Alongside auditory and visual hallucinations, I had the most awful nightmares when I did manage to fall asleep. I’d dream of those close to me harming me in the most horrendous ways and in the end I’d deliberately try to stay awake – being physically ill through tiredness was more appealing than the horror of the nightmares. Thankfully, though, none of them involved our baby. And each time I took her for a check-up, I was unable to admit what was happening.
I began worrying I might harm myself, and had vivid images of how I’d do it. This was when that balcony photo was taken, where I was picturing throwing myself to the ground below. I felt my daughter would be better off without me.
Up until this point, we’d been lucky enough to have relatives around to help take care of the baby but inevitably, they left. My husband went back to work. I’d watch him leave each morning, shaking, crying and even vomiting, and then count the hours until the housemaid arrived so I could hand my daughter over. I simply didn’t trust myself and was terrified something bad would happen to her. Then, when the housemaid left, I counted the hours until my husband came home. We managed to struggle on this way for a few more weeks; then one night he left for an overnight work trip.
He’d no sooner arrived at his destination when I had a complete breakdown. I called him immediately and he rescheduled his return flight home, speaking to me constantly on the phone except for the hour he was in the air. When he arrived we went straight to the doctor.
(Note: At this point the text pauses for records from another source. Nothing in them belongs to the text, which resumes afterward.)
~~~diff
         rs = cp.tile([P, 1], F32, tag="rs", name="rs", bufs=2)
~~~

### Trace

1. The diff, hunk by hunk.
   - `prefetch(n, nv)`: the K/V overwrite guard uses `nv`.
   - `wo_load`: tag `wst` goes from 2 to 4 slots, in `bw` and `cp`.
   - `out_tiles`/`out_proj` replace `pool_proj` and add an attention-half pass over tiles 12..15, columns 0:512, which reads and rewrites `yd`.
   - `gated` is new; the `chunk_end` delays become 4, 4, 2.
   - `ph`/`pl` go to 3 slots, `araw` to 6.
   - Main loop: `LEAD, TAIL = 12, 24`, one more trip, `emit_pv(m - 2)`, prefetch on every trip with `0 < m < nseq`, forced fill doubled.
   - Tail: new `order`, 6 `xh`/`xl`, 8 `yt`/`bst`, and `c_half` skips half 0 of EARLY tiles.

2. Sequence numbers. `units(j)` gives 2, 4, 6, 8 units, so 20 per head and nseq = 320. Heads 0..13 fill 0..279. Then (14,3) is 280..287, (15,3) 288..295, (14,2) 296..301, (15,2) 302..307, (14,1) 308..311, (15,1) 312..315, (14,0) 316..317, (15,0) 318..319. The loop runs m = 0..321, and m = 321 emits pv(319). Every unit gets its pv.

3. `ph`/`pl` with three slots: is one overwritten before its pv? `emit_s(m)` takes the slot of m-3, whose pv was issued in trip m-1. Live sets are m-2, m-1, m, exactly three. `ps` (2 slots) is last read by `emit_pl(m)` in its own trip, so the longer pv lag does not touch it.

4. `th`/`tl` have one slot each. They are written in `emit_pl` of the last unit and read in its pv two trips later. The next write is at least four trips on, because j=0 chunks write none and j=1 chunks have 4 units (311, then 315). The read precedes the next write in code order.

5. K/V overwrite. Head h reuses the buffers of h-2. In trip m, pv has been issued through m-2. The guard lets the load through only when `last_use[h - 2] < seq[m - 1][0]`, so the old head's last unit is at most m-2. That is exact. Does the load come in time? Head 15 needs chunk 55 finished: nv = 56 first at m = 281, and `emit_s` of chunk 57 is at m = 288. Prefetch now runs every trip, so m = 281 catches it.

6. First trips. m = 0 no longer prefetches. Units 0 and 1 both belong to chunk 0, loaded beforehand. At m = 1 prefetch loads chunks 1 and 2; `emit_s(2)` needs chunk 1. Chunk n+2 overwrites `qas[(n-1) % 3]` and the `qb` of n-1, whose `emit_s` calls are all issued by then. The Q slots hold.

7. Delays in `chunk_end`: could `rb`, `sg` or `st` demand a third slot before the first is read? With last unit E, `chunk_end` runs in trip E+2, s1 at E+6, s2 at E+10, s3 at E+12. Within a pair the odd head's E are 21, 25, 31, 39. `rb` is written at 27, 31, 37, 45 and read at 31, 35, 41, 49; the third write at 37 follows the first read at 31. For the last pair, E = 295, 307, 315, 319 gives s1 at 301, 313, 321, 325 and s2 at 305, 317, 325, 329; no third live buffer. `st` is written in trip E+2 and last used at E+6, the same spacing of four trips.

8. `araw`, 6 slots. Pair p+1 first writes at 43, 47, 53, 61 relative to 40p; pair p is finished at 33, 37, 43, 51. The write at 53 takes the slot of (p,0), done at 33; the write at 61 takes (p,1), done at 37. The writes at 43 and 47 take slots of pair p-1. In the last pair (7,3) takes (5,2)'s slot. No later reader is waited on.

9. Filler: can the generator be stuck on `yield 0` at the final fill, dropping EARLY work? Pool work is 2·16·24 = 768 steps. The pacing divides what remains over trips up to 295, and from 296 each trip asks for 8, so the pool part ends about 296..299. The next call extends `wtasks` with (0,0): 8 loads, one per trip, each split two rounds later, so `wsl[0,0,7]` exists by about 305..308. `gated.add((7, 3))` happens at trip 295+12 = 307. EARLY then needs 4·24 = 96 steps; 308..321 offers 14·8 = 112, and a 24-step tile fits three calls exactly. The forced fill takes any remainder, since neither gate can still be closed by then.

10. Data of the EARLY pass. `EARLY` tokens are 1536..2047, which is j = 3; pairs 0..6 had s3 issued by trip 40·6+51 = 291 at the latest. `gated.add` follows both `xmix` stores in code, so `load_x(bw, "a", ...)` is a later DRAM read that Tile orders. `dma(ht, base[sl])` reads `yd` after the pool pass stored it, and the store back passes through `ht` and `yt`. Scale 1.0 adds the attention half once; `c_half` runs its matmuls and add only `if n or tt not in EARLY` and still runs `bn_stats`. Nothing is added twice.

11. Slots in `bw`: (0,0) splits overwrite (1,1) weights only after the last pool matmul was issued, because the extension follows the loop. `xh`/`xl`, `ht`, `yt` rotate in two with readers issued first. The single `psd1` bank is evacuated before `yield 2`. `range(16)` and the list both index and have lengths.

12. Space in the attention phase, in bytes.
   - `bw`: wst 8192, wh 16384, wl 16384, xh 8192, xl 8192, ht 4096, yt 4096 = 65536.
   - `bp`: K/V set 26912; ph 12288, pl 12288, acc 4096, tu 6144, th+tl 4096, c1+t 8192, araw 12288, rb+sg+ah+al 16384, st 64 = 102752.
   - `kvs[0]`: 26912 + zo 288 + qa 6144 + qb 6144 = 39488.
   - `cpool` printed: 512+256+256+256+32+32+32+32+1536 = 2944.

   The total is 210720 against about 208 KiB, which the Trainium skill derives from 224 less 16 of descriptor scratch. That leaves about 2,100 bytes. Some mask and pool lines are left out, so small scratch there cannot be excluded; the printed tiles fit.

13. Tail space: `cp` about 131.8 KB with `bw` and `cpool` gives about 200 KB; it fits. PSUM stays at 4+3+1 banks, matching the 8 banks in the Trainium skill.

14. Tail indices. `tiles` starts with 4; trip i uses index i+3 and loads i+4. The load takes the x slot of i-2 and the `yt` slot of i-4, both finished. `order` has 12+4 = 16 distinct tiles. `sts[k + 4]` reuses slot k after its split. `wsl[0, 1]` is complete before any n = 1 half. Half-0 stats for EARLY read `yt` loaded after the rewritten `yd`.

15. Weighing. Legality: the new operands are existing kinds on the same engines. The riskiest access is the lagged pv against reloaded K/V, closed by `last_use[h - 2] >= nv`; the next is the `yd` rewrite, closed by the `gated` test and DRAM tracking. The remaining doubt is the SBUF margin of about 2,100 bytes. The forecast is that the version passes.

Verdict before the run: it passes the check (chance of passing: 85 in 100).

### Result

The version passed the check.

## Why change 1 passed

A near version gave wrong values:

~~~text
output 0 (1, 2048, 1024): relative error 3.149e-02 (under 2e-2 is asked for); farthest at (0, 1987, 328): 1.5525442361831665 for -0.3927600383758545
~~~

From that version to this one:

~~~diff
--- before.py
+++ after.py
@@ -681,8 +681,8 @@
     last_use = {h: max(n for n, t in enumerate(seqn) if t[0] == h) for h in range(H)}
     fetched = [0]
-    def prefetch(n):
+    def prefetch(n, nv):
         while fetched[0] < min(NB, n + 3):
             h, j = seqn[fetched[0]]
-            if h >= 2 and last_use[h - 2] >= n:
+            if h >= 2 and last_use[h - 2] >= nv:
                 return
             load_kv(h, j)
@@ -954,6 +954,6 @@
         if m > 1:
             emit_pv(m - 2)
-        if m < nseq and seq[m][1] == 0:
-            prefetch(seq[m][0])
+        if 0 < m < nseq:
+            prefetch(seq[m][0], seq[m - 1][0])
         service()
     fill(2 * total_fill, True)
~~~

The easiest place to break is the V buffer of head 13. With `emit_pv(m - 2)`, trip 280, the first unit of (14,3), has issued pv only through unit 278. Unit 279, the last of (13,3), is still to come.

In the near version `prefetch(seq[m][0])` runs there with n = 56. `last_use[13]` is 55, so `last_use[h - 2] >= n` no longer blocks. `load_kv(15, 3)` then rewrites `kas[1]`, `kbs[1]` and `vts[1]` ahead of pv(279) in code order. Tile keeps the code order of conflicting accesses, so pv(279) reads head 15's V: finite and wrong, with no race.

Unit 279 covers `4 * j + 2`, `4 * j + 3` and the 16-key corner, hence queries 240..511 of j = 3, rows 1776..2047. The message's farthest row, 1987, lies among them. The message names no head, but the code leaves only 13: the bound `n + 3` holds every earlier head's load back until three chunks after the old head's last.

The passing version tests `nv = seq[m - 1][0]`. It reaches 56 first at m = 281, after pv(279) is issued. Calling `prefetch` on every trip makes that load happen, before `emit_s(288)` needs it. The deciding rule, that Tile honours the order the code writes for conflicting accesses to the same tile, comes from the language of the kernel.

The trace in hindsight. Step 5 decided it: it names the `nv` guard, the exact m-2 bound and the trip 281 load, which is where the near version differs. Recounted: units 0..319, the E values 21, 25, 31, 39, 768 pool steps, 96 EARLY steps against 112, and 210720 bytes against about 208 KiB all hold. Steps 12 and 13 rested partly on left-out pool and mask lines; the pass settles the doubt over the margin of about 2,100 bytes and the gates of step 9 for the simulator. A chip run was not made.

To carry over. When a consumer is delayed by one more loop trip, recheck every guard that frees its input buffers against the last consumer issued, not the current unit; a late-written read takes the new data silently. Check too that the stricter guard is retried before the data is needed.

As I was incapable of any kind of clarity, my husband did all the talking. I could speak, but I was really ashamed to talk about how I felt.
My husband explained what was going on and I was taken for an appointment with the clinic GP, who sent me to the psychiatrist the next morning, where my condition was diagnosed and I finally got the help I so urgently needed. I was prescribed medication to help me sleep and overcome the extreme anxiety. The doctor also recommended anti-psychotic medication, but I refused. I was happy to be diagnosed with postnatal depression but didn’t want to accept I was suffering from a psychotic episode, especially since the hallucinations stopped after I gave up breastfeeding. Worryingly for us as a family, the clinic insisted my husband sign documentation agreeing never to leave me alone – even for a moment – until they considered me well enough, so he was forced to take time off work. I saw the doctor almost daily, then every couple of days, then once a week as she made sure the medication was working properly.
I’m relieved to say the medication to help me sleep kicked in immediately, then the anti depressants started to make a difference after around 16 to 18 days. Four to five weeks later, I started feeling like me again.
Doctors have said I have a strong chance of a recurrence if I have another child, but I’m now starting to feel like I could, as I’m feeling like myself again. It was a short but excruciatingly painful episode in my life, but I’m pleased to say I’ve recovered.